In another aspect, the present invention provides a method for measuring proliferation, clonal expansion, recruitment or trafficking of lymphocytes, comprising: (a) Administering an antigen (immunogen) to an organism (animal or human subject) into a footpad or other anatomic site known in the art (immunization); (b) Administering, during or after immunization, an isotopic label known to enter DNA during replication; (c) Collection of a lymph node (LN) or LNs from an anatomic site draining the immunization site, at a defined time after immunization; (d) Isolation or separation of cells of interest from the LN; (e) Measurement of proliferation rates (kinetics) of cells isolated, based on the incorporation of label into DNA from said cells; (f) Measurement of LN cellularity (cell counts) on cells for which kinetics are measured; (g) Calculation of clonal expansion (local cell proliferation) and recruitment rates of cells into the LN; and (h) Comparing subjects that received a drug to subjects that were not treated (controls), to identify agents that inhibit cell recruitment into LN or clonal expansion in LN.

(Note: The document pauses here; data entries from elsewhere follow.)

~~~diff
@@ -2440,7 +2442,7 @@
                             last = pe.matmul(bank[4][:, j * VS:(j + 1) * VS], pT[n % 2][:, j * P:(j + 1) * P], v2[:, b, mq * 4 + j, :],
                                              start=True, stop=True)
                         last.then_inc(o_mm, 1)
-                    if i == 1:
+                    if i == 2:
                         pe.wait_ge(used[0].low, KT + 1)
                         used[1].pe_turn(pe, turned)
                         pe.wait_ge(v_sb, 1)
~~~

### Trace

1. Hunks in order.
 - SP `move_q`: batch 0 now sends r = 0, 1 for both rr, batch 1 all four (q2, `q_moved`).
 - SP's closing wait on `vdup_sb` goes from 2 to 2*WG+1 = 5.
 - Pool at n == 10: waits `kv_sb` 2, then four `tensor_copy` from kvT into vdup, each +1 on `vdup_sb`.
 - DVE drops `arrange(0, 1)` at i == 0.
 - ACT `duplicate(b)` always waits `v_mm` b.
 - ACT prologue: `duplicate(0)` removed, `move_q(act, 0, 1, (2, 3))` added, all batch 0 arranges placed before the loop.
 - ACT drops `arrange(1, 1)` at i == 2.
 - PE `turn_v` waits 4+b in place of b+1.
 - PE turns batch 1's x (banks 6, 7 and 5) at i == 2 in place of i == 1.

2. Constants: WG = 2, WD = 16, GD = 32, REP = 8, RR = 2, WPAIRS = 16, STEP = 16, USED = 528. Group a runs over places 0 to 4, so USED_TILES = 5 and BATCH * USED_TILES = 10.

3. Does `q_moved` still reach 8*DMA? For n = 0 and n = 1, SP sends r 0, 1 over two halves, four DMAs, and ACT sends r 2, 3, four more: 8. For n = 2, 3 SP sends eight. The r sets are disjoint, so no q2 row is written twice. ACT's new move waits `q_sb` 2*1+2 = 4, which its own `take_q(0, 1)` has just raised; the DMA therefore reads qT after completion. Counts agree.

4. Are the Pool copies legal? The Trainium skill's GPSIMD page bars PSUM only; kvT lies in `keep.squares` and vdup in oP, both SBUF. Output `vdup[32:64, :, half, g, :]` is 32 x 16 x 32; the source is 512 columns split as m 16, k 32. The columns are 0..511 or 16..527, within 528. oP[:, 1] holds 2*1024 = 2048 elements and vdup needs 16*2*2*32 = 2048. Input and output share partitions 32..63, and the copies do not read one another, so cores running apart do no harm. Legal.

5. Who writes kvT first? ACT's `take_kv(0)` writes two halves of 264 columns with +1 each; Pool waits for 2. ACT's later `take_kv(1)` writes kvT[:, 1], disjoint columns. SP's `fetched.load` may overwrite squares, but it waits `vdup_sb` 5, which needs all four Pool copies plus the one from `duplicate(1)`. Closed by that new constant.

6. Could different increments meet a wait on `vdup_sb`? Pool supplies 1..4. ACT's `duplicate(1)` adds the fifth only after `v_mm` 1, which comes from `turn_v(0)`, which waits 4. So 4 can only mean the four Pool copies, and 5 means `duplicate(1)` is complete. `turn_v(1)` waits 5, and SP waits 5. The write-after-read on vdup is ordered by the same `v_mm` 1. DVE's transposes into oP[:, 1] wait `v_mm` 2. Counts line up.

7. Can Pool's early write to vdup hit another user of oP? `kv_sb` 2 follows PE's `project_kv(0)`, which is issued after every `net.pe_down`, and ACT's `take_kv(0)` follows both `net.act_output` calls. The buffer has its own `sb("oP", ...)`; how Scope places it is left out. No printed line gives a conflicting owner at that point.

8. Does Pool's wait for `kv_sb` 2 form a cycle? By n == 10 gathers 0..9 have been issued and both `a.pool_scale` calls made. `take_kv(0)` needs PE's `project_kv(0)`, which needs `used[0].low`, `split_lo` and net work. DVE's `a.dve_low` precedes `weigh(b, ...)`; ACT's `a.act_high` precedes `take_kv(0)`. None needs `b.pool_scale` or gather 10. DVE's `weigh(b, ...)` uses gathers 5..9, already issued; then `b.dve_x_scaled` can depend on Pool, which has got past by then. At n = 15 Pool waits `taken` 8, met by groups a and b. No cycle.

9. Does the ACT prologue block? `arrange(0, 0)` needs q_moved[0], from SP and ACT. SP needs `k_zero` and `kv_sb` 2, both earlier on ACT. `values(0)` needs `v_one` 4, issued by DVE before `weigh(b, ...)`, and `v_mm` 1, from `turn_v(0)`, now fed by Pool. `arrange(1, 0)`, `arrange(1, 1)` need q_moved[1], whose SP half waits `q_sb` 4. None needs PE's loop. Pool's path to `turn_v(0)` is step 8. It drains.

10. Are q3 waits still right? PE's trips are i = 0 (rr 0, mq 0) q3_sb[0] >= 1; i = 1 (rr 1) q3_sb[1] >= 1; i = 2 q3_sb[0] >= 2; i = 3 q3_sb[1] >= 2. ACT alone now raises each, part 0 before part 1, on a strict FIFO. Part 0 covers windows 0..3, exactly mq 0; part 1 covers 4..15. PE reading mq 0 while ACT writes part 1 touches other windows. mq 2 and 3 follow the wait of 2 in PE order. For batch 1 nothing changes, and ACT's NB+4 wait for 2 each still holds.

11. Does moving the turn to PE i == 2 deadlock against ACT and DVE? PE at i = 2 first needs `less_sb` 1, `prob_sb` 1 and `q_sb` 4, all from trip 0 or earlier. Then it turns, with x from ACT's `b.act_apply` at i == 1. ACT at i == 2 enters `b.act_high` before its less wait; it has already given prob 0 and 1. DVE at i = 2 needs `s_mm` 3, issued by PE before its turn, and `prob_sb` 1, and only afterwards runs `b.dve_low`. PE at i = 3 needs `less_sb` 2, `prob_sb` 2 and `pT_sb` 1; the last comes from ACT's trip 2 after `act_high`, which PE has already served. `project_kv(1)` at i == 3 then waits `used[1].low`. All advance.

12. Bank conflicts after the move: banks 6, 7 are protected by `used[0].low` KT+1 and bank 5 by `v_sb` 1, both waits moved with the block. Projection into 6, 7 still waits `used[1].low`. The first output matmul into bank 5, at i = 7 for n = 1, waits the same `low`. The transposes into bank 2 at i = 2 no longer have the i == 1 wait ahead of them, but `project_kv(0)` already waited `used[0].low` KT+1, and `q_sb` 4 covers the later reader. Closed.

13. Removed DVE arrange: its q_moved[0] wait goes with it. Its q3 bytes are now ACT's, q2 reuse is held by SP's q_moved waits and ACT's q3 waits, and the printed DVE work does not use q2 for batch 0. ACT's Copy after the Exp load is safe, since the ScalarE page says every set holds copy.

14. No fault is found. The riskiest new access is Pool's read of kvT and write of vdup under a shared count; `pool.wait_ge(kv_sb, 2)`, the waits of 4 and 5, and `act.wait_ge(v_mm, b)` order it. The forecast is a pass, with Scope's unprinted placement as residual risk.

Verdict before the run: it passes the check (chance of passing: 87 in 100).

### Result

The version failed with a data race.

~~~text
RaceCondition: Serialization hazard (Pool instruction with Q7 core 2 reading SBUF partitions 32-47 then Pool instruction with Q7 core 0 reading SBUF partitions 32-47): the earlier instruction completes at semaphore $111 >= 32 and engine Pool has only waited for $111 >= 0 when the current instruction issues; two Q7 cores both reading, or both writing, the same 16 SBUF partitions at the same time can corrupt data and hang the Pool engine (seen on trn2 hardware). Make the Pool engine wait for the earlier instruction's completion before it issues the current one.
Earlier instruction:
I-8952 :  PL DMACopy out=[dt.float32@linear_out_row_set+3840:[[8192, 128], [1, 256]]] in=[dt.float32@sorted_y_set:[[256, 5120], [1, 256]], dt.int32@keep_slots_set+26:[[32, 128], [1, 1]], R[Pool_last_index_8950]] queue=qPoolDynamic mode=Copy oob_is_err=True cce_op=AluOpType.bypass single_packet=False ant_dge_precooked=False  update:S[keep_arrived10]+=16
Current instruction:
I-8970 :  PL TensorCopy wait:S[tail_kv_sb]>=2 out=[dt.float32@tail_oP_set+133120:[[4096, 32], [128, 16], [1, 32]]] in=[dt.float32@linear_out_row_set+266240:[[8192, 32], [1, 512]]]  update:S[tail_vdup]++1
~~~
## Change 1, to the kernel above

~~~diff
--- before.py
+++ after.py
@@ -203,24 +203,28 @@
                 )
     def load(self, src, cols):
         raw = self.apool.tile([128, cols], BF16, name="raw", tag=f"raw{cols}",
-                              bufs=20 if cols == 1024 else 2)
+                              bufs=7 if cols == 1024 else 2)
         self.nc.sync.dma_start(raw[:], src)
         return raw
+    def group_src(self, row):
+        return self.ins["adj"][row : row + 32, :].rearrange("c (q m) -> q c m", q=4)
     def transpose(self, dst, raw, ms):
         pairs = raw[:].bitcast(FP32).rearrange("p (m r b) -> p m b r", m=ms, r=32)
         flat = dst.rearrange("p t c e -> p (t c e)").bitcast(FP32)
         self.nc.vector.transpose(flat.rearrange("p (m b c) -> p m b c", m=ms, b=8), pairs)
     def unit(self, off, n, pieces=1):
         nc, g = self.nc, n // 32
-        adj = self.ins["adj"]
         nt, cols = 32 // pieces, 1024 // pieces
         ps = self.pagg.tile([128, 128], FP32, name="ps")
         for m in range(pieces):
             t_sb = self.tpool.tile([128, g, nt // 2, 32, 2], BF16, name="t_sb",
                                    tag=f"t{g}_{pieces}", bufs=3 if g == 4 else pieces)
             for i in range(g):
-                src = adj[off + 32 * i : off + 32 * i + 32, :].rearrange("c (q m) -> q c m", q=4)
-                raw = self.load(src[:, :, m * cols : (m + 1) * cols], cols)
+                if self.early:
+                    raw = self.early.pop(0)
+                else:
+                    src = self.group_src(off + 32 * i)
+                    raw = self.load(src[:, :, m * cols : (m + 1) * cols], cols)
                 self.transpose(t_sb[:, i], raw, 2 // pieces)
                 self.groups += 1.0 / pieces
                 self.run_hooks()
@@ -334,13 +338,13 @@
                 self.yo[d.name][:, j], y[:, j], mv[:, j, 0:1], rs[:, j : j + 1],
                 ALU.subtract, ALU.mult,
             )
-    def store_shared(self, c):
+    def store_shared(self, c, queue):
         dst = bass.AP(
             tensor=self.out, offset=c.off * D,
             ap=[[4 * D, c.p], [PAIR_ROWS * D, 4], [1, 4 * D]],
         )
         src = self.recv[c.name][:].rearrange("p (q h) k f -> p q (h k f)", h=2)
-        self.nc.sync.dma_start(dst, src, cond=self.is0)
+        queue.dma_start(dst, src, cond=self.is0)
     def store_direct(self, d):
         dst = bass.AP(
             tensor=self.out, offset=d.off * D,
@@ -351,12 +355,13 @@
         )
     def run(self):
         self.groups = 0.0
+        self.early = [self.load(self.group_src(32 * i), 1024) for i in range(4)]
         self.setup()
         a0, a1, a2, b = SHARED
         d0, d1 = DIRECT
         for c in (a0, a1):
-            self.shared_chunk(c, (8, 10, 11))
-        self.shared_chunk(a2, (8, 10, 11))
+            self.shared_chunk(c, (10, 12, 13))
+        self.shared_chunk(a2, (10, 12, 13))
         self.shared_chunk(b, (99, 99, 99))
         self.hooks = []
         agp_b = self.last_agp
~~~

In one embodiment the immunogen is KLH, DNCB, or other immunogens known in the art.

In another embodiment, the isotope administered is from a list including ²H₂O, ²H-glucose, ³H-thymidine, BrdU, or other tracers known in the art.

In another embodiment, the LN isolated are popliteal LN and the site of immunogen administration is ipsilateral footpad of a rodent.

In yet another embodiment, the cells of interest isolated from the LN include T-cells, CD₄+ T-cells, B-cells, and other immunocytes known in the art.